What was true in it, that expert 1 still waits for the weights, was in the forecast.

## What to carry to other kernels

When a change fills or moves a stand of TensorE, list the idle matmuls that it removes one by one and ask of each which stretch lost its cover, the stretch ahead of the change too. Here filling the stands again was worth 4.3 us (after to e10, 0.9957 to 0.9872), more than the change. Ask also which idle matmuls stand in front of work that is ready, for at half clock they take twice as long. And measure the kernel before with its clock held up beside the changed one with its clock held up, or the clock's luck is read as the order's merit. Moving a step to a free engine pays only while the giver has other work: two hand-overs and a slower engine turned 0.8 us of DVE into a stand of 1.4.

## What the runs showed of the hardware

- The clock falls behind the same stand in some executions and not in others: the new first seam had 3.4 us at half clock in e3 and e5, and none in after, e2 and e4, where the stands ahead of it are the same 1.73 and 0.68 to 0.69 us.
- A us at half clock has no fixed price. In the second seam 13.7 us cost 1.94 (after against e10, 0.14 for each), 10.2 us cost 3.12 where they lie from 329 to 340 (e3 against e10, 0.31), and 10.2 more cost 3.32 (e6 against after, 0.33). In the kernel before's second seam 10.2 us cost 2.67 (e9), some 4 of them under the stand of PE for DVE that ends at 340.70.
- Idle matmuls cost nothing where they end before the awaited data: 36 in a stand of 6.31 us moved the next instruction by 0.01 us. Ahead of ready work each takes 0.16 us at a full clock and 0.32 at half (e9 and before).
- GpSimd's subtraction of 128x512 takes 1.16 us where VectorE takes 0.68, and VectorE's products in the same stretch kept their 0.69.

**Exercise requirements:**
Filter the data down to the lines that contain the string "ready", and copy them.

**Exercise response:**
When a change fills or moves a stand of TensorE, list the idle matmuls that it removes one by one and ask of each which stretch lost its cover, the stretch ahead of the change too. Here filling the stands again was worth 4.3 us (after to e10, 0.9957 to 0.9872), more than the change. Ask also which idle matmuls stand in front of work that is ready, for at half clock they take twice as long. And measure the kernel before with its clock held up beside the changed one with its clock held up, or the clock's luck is read as the order's merit. Moving a step to a free engine pays only while the giver has other work: two hand-overs and a slower engine turned 0.8 us of DVE into a stand of 1.4.
- Idle matmuls cost nothing where they end before the awaited data: 36 in a stand of 6.31 us moved the next instruction by 0.01 us. Ahead of ready work each takes 0.16 us at a full clock and 0.32 at half (e9 and before).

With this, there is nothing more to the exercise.